How can I know that I am instanced as a const object ?

Upvotes: 0

Views: 98

Answers (4)

Konrad Talik
Konrad Talik

Reputation: 916

this method can be used like a const and none const method:

You're wrong here. To use [] as a const method you should overload it with const definition of the method (const {/*definition*/}).

Additionally you should make your int argument (or unsigned the best) also a const variable.

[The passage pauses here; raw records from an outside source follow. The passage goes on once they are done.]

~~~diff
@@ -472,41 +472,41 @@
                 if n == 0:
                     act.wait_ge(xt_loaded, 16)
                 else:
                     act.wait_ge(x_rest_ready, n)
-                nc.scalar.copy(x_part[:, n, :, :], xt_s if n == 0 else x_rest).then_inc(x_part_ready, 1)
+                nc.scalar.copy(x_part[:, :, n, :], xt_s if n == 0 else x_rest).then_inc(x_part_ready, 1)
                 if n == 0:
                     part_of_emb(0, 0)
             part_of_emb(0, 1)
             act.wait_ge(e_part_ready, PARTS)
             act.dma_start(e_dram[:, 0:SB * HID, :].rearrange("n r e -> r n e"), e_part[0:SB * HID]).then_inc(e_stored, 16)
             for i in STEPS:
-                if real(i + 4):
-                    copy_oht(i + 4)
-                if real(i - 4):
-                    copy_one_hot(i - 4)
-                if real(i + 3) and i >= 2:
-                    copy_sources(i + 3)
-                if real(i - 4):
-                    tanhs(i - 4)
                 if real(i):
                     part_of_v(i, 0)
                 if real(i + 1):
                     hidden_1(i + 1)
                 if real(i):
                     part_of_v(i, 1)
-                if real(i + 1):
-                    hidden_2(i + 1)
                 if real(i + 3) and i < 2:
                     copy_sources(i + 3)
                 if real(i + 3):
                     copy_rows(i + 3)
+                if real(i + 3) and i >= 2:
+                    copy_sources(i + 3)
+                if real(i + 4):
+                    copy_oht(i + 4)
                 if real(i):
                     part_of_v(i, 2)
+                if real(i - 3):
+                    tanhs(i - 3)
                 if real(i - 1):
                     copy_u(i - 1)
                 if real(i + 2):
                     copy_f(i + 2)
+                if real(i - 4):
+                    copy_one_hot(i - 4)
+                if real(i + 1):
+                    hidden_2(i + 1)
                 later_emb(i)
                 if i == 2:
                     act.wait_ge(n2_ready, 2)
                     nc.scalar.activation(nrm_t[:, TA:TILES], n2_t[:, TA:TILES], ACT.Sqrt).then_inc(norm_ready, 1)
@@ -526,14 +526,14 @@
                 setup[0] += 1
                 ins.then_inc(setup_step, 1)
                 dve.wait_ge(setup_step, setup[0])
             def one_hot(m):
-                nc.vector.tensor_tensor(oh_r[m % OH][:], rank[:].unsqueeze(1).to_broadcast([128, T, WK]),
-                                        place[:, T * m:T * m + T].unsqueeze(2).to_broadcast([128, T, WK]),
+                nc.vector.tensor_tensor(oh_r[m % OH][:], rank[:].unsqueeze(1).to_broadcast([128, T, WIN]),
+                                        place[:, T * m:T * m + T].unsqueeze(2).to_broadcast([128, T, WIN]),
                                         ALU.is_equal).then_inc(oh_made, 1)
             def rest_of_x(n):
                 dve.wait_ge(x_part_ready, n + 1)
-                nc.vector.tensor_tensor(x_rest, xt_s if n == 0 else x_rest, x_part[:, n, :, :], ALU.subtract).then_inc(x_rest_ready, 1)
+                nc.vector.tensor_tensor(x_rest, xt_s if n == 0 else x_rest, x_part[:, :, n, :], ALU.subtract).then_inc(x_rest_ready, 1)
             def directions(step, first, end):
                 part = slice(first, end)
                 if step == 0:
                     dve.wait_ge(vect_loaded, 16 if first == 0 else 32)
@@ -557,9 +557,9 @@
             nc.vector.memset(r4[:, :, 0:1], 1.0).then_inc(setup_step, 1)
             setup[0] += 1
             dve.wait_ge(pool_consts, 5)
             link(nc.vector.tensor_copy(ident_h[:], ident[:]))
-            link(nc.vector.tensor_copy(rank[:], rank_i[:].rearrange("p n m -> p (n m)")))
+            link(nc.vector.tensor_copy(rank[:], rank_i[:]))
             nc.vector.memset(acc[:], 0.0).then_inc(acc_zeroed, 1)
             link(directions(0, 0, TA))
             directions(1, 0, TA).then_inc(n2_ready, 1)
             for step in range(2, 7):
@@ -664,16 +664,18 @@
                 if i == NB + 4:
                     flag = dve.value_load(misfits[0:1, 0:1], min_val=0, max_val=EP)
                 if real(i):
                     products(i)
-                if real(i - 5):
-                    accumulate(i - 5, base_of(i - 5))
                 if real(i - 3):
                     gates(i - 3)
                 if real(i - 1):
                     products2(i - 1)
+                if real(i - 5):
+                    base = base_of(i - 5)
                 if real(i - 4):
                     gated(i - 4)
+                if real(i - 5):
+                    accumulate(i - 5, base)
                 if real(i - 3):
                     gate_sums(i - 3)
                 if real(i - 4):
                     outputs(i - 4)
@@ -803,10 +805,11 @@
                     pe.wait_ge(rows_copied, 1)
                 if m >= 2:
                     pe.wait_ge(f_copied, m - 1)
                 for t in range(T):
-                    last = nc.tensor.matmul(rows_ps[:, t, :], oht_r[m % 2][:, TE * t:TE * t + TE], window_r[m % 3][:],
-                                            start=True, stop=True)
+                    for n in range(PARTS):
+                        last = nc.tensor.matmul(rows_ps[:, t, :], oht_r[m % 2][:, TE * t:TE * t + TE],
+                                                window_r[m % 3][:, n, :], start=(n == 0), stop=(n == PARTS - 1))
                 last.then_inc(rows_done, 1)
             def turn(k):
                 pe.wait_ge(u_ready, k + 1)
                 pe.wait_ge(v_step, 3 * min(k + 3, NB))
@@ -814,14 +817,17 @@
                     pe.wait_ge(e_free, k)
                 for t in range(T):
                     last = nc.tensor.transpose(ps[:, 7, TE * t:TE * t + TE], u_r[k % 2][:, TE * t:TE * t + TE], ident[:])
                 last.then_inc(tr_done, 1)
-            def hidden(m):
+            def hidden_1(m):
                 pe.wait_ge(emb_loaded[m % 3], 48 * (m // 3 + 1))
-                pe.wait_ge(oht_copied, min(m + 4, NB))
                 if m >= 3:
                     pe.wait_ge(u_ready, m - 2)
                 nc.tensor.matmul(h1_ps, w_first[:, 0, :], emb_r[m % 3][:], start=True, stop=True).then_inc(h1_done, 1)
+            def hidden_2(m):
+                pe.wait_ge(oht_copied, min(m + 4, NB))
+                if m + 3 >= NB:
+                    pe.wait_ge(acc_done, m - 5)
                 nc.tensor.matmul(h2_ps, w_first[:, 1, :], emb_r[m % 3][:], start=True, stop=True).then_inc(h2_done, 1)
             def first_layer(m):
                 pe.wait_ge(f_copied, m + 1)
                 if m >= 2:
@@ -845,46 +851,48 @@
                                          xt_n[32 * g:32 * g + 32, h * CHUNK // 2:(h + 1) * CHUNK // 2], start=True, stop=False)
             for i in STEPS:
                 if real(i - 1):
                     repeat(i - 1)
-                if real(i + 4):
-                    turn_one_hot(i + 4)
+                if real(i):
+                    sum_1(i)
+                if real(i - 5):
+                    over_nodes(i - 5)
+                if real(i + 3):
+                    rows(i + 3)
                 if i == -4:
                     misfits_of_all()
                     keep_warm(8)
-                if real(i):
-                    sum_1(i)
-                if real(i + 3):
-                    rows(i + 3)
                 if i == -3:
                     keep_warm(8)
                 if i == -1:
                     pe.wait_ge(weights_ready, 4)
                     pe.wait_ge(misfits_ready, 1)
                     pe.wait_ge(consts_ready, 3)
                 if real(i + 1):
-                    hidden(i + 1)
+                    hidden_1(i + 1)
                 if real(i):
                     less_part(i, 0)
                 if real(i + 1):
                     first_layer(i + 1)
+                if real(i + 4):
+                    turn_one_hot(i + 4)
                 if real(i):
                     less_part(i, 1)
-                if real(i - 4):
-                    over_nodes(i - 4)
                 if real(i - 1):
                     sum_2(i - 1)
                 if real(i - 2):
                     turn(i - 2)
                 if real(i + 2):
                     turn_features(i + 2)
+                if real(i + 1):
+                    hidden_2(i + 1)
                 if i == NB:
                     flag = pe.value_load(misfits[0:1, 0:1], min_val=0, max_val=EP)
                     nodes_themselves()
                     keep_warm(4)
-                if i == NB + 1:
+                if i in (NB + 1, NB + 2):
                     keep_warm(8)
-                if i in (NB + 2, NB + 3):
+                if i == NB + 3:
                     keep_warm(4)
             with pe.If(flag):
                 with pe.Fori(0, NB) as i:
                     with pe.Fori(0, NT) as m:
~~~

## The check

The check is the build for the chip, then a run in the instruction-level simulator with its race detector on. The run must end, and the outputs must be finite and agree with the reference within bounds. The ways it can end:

That means declaring following headers:

template<typename T>
T&   array<T>::operator[](const int value);       // Read-write
template<typename T>
T&   array<T>::operator[](const int value) const; // Read

Upvotes: 0

Wojtek Surowka
Wojtek Surowka

Reputation: 21003

I understand that you don't want just to have const and non-const version of your operator, but what you want is to know if the value returned by the operator is modified or not, and if it is used in a context where it is not modified, exception should be thrown for out-of-range index. If so, I do not think it is possible in C++.

Upvotes: -1

Sean
Sean

Reputation: 62512

Just provide a const version:

template<typename T>
const T&   array<T>::operator[](int value)const
{
  // throw exception
}

The const version will be called when your instance is constant, the non-const will be called when it's not constant.

Upvotes: 2

Adriano Repetti
Adriano Repetti

Reputation: 67118

Just add a second version of your [] operator with a const modifier, it'll be called for const objects.

This one for non const objects:

template<typename T>
T& array<T>::operator[](int value);

And this one will be called for const objects:

template<typename T>
T& array<T>::operator[](int value) const;

That said don't forget that const in C++ is pretty weak and a simple const_cast will bypass it so you may think about another protection too.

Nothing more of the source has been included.